The University of Sussex opened in 1961, the first of the postwar Universities in the UK. From the start, Sussex was a pioneer in interdisciplinary studies, radically rethinking the traditional structures of knowledge within universities, and the university developed a distinctive identity as a place for critical thinking and scientific and creative innovation.

Sussex was at the forefront of developments in computer science, breaking new ground in artificial intelligence, and the first transatlantic email was sent from the University of Sussex to the United States in 1973.

Today, the research being undertaken at Sussex continues to cut across boundaries to seek solutions that will benefit humankind, from climate change to energy policy, from precision agriculture to the future of work.
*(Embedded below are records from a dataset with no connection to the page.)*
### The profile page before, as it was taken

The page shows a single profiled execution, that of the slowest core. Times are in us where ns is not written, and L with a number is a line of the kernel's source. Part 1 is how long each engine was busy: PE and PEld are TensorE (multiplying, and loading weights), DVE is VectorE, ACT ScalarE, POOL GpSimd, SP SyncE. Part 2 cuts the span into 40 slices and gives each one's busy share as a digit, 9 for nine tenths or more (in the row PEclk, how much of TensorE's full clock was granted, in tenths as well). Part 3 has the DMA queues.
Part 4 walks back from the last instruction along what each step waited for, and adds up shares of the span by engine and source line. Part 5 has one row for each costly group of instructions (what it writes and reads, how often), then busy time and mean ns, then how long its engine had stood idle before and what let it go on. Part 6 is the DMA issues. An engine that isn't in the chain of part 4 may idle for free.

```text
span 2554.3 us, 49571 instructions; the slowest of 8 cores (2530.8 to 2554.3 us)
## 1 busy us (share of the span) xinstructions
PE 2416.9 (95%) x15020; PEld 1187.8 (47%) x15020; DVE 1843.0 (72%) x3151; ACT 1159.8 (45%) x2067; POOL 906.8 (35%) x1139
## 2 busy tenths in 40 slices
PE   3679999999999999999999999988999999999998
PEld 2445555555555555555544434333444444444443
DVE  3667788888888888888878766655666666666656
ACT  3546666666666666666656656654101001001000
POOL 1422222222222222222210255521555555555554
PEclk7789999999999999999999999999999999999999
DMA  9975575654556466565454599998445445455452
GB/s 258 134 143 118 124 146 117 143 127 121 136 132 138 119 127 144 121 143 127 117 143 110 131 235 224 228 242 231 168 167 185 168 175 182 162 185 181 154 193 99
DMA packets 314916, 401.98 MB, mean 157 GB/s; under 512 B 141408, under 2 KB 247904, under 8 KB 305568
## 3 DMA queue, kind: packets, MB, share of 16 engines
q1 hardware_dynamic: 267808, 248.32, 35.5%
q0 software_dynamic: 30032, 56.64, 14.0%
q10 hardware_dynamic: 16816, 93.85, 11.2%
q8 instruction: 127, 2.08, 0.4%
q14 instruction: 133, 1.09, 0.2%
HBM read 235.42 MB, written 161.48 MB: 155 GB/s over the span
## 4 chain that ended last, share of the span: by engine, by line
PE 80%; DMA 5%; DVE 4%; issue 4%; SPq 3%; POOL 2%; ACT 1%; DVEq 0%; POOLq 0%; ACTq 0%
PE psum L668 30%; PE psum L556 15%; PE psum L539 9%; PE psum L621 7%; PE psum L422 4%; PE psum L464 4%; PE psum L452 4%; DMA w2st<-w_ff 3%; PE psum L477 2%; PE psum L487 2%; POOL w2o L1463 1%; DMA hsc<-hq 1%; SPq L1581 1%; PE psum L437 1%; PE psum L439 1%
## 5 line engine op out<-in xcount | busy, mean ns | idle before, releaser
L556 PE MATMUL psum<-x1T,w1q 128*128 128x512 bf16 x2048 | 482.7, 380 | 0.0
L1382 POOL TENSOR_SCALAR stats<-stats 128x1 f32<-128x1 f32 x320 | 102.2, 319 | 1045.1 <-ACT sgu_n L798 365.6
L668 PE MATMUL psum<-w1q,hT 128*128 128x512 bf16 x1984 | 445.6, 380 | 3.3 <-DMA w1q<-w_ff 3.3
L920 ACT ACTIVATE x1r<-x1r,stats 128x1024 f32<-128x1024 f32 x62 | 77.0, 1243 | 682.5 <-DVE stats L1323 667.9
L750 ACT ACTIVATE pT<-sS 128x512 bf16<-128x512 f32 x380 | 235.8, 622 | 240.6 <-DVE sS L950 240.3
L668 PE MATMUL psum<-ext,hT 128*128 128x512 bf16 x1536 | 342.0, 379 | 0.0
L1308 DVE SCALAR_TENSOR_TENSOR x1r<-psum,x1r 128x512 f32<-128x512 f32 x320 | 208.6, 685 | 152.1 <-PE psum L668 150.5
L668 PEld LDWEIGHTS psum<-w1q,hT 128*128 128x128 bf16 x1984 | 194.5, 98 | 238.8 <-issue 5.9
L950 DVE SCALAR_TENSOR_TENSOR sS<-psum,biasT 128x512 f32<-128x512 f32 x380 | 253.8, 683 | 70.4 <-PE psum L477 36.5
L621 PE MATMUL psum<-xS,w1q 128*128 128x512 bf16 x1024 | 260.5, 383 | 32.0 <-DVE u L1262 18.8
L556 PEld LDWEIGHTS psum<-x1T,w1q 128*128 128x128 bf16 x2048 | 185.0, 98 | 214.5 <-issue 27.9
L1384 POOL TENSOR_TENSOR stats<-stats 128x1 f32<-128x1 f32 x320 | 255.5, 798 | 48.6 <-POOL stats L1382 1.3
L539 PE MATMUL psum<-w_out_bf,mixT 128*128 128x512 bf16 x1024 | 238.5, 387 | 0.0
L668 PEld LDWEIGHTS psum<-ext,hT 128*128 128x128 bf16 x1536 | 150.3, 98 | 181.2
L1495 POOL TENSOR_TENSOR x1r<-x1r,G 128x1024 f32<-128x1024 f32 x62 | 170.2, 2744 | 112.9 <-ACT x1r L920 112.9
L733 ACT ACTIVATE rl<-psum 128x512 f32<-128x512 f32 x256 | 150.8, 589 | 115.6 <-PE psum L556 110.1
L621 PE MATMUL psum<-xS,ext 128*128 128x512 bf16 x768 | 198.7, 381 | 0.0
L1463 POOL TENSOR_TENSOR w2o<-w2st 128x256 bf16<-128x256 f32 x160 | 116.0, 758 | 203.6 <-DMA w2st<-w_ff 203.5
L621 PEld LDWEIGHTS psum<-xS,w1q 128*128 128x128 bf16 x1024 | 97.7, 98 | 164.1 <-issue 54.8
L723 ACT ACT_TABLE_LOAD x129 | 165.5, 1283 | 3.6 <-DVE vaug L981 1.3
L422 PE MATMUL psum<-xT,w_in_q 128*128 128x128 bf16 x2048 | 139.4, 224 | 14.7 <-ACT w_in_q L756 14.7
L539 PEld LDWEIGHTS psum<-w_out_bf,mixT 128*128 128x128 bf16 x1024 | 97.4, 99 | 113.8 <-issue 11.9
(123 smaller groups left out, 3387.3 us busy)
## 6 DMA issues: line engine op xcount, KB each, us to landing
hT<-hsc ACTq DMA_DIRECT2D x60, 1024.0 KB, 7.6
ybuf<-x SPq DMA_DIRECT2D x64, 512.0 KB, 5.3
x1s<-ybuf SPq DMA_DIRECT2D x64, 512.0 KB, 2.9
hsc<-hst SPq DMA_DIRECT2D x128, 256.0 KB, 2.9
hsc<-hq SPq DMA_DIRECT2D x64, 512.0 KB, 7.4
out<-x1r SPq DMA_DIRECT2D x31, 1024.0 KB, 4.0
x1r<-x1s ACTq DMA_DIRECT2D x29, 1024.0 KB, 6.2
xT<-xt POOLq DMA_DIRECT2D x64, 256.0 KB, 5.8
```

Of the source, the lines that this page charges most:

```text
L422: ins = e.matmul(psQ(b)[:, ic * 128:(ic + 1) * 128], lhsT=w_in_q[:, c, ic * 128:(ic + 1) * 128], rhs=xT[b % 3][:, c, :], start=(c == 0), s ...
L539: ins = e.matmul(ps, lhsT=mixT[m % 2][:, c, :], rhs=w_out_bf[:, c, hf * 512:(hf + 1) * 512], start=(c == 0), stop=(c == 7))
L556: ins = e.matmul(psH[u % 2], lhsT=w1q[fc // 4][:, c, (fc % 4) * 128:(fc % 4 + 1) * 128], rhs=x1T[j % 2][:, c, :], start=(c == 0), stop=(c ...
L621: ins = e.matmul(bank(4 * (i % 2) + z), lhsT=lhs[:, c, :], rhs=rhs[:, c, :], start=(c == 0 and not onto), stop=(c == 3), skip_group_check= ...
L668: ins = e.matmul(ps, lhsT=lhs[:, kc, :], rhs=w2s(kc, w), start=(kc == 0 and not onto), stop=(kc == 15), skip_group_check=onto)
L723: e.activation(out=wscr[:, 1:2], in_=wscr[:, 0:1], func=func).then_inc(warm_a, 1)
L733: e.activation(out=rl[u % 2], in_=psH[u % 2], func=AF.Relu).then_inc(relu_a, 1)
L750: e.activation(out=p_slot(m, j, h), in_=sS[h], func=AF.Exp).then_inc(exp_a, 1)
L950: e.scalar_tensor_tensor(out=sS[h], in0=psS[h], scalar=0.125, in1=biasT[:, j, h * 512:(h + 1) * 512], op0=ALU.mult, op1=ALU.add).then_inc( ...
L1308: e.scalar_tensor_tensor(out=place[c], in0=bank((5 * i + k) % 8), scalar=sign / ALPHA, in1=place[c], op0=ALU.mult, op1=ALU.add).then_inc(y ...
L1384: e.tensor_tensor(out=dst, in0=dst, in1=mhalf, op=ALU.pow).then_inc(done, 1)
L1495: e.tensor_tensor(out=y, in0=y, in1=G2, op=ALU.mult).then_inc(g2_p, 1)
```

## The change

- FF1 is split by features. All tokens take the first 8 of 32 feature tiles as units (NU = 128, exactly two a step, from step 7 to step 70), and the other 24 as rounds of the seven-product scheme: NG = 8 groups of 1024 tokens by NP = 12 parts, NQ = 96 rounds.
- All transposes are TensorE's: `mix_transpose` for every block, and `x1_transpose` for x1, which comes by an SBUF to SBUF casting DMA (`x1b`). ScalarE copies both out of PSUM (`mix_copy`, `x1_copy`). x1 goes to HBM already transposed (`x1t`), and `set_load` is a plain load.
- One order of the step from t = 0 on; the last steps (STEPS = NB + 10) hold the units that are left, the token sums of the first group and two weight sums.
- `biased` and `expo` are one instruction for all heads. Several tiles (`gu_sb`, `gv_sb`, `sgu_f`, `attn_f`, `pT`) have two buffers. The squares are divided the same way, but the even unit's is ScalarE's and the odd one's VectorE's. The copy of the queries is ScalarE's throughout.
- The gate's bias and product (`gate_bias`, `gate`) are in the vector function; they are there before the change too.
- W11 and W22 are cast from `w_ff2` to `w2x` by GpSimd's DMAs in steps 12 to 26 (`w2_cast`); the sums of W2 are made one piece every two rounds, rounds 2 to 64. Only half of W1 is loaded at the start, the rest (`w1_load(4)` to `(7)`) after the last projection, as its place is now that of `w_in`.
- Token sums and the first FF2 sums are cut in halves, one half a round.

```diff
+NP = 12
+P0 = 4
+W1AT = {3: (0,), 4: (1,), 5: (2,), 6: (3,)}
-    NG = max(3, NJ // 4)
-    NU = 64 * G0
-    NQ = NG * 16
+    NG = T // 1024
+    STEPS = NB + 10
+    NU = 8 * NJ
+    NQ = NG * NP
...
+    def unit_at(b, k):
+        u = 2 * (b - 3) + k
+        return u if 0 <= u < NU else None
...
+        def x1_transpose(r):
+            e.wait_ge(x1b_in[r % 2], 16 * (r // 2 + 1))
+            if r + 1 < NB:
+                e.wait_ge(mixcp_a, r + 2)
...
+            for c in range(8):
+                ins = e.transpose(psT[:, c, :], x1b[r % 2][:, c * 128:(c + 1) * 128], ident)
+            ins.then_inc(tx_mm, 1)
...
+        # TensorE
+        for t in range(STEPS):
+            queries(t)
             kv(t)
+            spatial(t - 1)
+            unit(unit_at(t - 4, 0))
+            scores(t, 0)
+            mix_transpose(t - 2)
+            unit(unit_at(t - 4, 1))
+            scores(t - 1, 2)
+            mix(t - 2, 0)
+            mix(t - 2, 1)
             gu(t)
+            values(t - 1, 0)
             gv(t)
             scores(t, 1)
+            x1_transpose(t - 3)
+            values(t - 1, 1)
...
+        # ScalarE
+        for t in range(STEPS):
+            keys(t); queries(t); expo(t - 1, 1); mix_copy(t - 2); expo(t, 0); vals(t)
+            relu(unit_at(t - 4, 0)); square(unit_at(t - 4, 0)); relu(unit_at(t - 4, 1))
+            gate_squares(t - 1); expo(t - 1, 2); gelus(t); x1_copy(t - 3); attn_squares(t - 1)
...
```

We believe our research must have an impact in bringing about positive changes for communities and the world in which they live.

Exemplifying our profound internationalism and commitment to global social justice, for seven years running, we have been ranked No 1 in the world in the QS rankings for Development Studies. At the same time, our teaching is focused on delivering courses to address the grand challenges of our time, with Masters degrees in Energy and Climate Policy, Science and Technology Policy, and Innovation and Entrepreneurship. We want to equip students with the skills, knowledge and confidence to bring about deep-rooted and positive change in their communities.

Sussex’s historic relationship with South Africa provides evidence that universities can harness education and research, civic and global engagement to bring about positive change. In an intensely interconnected world that urgently needs new ways of thinking and bold interventions, universities must find ways to engage more with their civic and global communities.

International collaborations are critical to our shared endeavours too: it is through the sharing of knowledge, skills and resources that we can collectively take action to help change our world for the better. The University of Sussex understands this dynamic perhaps more than most through its longstanding relationship with South Africa. DM

Professor Sasha Roseneil is Vice-Chancellor and President of the University of Sussex.